Старик схватил своего сына за руку таким нервным и энергичным движением, что молодой человек поморщился от боли.
— Слушайте, господин Филипп, — сказал старик. — Америка очень далека от Парижа, мне это известно.
— Да, отец, очень далека, — повторил Филипп. — Но я совершенно не понимаю, что вы хотите сказать. Объясните же, прошу вас.
— Это страна, где нет ни короля, ни королевы.
— Ни подданных.
— Прекрасно! Ни подданных, господин философ. Я этого не отрицаю, да этот вопрос меня нисколько не интересует и для меня безразличен; но что мне не безразлично, что меня огорчает и унижает, — это боязнь также поверить одному…
— Чему, отец? Во всяком случае, я думаю, что мотивы наших опасений совершенно различны.
— Мое опасение заключается в том, сын мой, не глупец ли ты, что было бы непростительно для такого малого. Да посмотри же, посмотри!
— Смотрю, сударь.
— Королева обернулась, и уже в третий раз; да, сударь, королева оборачивалась три раза и, смотрите, оборачивается опять… И кого же она ищет? Господина глупца, господина пуританина, господина американца! О!!
И маленький старичок прикусил — не зубами, а лишь деснами — серую замшевую перчатку, в которой могли бы поместиться две такие руки, как его.
— Ну хорошо, сударь. Если это так, что, впрочем, сомнительно, то почему вы думаете, что она ищет меня?
— И — повторил, весь дрожа, старик. — Он говорит: "Если? Это так"?! Нет, в этом человеке не моя кровь, он не Таверне!
— Действительно, во мне не ваша кровь, — пробормотал Филипп. — Должен ли я возблагодарить за это Бога? — прибавил он тихо, поднимая глаза к небу.
— Сударь, — сказал старик, — я вам говорю, что королева вас требует; сударь, я вам говорю, что королева вас ищет.
— У вас хорошее зрение, отец, — отвечал сухо Филипп.
— Ну же, — продолжал более ласково барон, стараясь сдержать свое нетерпение, — дай мне объяснить тебе. Конечно, ты прав со своей точки зрения, но на моей стороне опыт. Послушай, милый Филипп, мужчина ты или нет?
Филипп пожал слегка плечами и ничего не ответил.
В эту минуту отец, видя, что напрасно ждет ответа, решился, скорее из презрения, чем по необходимости, взглянуть прямо на сына и с огорчением заметил тогда, сколько достоинства, глубокой сдержанности и непобедимой воли было в выражении лица молодого человека, который облекся в такую броню для борьбы за добро.
Однако он не выказал своего неудовольствия, а провел мягкой муфтой по покрасневшему кончику носа и продолжал голосом таким же сладкозвучным, каким обращался Орфей к фессалийским скалам:
— Филипп, друг мой, выслушай меня!
— Э, — заметил молодой человек, — мне кажется, я только это и делаю уже четверть часа.
"Ну, — подумал старик, — погоди, я тебя заставлю сойти с высоты твоего величия, господин американец.
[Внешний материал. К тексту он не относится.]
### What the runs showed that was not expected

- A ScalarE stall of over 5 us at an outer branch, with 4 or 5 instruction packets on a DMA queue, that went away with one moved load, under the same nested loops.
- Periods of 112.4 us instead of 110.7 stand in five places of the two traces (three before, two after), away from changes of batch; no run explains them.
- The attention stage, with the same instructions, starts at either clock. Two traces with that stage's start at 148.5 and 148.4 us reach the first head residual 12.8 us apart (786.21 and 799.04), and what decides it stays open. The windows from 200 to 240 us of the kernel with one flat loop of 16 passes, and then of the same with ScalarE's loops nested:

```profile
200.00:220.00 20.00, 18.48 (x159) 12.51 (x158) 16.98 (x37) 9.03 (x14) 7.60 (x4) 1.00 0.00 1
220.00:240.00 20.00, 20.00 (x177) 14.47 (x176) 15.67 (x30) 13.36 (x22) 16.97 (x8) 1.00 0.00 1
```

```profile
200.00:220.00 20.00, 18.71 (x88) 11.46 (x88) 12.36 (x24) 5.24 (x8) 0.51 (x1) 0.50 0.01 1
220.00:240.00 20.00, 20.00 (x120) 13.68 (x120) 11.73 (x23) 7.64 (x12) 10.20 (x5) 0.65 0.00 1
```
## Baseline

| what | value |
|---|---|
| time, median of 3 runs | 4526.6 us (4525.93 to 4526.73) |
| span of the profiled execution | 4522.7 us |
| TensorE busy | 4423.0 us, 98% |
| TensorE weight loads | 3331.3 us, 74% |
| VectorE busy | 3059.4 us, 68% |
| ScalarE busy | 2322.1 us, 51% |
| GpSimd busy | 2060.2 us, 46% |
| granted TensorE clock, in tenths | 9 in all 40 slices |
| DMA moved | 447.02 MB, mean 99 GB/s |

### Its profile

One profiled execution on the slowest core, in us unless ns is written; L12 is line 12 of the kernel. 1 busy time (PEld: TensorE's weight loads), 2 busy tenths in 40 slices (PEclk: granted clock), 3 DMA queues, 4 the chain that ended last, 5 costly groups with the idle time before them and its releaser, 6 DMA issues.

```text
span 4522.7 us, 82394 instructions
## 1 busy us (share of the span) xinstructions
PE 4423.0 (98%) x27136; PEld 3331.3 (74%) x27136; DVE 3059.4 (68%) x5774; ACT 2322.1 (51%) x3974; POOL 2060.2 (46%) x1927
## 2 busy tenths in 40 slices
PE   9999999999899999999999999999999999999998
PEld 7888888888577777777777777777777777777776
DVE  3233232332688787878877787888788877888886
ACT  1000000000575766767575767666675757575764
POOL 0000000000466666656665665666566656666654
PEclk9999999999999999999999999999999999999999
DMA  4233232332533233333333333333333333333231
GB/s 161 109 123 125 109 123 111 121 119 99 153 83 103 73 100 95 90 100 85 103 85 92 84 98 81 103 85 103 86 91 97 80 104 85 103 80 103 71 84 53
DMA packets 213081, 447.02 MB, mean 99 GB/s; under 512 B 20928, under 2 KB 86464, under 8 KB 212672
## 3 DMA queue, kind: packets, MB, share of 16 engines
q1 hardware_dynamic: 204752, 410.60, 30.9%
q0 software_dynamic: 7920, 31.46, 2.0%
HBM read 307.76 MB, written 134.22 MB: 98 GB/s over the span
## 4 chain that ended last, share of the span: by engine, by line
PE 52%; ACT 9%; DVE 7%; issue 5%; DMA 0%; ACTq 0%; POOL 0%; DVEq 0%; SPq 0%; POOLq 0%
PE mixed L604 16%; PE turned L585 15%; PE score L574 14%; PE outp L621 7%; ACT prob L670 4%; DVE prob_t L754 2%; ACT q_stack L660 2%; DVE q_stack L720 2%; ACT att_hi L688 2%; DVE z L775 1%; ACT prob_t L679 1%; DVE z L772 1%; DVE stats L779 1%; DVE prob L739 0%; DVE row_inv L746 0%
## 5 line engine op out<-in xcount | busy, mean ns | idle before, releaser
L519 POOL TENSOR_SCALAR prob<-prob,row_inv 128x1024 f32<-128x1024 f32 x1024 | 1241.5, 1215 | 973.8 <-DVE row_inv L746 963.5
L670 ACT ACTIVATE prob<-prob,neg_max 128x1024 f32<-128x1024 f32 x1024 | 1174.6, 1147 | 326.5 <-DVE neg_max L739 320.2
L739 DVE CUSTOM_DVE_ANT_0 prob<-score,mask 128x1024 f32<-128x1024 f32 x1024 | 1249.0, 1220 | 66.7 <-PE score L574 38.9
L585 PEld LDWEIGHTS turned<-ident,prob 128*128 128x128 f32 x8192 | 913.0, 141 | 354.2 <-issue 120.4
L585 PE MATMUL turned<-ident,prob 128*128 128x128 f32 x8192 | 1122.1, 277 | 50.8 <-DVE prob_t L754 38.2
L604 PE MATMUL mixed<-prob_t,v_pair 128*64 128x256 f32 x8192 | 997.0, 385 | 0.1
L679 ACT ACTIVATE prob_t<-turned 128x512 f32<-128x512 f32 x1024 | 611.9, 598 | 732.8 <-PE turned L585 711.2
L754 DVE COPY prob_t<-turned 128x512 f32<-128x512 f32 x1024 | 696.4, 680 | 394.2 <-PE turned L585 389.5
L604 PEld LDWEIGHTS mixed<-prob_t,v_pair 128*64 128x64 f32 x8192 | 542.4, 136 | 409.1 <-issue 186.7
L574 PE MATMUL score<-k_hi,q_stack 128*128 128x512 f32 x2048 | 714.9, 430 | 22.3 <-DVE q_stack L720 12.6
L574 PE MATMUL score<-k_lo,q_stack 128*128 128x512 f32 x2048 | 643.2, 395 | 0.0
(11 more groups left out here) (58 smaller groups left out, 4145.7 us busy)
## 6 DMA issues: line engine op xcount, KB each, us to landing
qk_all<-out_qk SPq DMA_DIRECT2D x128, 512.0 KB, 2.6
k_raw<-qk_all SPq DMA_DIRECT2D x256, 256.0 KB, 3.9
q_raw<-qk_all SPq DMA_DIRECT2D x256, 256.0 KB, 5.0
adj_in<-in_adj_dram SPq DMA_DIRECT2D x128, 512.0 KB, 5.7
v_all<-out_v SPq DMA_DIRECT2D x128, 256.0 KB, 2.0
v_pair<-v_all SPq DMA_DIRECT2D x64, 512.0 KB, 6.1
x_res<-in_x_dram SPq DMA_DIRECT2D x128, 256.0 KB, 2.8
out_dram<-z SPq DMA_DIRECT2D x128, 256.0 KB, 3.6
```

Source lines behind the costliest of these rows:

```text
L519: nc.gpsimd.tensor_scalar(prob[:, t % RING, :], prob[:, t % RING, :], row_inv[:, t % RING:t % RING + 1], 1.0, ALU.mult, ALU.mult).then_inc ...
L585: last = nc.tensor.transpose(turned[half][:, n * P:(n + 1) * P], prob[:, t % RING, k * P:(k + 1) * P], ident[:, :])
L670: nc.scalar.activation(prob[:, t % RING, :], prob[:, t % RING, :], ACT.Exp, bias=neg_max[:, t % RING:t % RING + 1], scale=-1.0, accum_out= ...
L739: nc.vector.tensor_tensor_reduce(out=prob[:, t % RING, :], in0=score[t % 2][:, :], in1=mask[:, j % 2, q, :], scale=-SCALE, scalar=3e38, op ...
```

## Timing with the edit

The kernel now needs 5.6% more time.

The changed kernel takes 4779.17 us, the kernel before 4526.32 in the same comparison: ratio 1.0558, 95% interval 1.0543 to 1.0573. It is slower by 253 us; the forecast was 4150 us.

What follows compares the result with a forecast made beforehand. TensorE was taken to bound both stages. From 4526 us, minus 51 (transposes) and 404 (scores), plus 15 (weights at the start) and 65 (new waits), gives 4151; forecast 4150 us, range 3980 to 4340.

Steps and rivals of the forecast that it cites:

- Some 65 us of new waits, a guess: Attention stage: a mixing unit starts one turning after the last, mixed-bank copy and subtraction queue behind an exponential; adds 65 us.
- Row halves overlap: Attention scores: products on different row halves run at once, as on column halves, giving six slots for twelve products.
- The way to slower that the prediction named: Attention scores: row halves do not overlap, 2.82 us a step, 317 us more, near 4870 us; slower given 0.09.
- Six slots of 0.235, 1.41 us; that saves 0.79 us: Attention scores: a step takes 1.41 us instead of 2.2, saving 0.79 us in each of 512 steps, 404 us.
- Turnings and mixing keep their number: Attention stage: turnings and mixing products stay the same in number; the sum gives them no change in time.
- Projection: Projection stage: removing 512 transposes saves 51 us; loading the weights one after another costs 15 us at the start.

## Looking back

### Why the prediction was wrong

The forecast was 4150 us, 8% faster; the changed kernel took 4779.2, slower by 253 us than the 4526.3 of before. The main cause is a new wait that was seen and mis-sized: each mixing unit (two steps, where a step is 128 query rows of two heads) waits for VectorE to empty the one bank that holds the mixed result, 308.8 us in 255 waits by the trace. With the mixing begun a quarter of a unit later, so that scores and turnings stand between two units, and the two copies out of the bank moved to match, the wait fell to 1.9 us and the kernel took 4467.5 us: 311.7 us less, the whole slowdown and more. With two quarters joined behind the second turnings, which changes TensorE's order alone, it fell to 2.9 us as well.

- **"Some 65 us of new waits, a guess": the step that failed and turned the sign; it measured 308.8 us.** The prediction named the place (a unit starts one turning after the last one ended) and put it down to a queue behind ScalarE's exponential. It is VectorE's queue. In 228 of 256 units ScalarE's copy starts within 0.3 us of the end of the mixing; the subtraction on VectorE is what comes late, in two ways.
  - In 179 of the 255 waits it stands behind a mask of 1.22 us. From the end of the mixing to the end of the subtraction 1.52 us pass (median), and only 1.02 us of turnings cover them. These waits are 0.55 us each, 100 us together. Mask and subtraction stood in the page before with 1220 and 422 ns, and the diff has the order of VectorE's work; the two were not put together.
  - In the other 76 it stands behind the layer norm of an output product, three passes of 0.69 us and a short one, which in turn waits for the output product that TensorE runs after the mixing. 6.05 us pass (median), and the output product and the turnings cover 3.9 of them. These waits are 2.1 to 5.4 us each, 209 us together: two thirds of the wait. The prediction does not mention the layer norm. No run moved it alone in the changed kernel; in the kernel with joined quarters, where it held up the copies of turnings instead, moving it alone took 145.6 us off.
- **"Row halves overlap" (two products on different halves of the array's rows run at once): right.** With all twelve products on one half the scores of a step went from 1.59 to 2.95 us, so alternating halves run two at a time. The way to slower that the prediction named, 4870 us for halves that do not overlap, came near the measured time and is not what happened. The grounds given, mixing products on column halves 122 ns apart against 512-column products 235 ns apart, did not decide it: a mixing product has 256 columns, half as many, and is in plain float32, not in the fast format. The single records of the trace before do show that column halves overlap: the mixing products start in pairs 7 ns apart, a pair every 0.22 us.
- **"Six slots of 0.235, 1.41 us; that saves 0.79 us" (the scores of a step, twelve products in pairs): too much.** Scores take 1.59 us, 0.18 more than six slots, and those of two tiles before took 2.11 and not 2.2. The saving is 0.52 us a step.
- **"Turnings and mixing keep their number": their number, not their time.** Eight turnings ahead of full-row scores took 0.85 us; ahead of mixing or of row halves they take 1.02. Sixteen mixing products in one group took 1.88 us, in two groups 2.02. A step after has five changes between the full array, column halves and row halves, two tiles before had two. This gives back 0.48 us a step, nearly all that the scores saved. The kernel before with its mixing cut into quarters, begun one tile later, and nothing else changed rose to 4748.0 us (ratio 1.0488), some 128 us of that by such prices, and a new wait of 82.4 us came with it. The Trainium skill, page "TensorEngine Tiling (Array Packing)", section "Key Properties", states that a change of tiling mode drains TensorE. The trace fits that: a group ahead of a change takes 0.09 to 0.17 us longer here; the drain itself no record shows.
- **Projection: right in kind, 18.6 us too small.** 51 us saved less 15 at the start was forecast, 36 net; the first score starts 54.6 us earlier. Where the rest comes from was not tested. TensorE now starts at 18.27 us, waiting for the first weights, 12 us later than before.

У тебя, колосс, верно, также есть своя слабая сторона: дай мне только вцепиться в нее своими старыми когтями… и ты увидишь…"
— Ты не заметил одного обстоятельства? — спросил он громко.
— Какого именно?
— Делающего честь твоей наивности.
— Говорите, сударь.
— Все очень просто: ты возвращаешься из Америки, куда ты уехал в такое время, когда был только король, но не было королевы, кроме Дюбарри, мало заслуживавшей почтения. Ты возвращаешься, видишь королеву и говоришь себе: будем относиться к ней с почтением.
— Конечно.
— Бедное дитя! — сказал старик.
И он спрятал лицо в муфту, стараясь заглушить одновременно и приступ кашля и взрыв смеха.
— Как, — сказал Филипп, — вы жалеете меня за то, что я уважаю королевский сан? Вы, Таверне-Мезон-Руж, вы, носящий одну из славных дворянских фамилий Франции?
— Да я тебе говорю не про королевский сан, а про королеву.
— Вы считаете, что это не одно и то же?
— Черт побери! Что такое королевский сан? Корона.
Этого никто и не касается! Кто такая королева? Женщина. О, женщина, это дело другое, к ней можно прикоснуться.
— Можно прикоснуться! — воскликнул Филипп, краснея одновременно от гнева и от презрения и сделав такой благородный жест рукой, что ни одна женщина, увидев это, не могла бы не полюбить его, ни одна королева не могла бы не восхититься им.
— Ты не веришь! Так спроси, — продолжал маленький старичок тихим, но каким-то злобным тоном, сопровождая свои слова циничной улыбкой, — об этом господина де Куаньи, господина де Лозена, господина де Водрёя.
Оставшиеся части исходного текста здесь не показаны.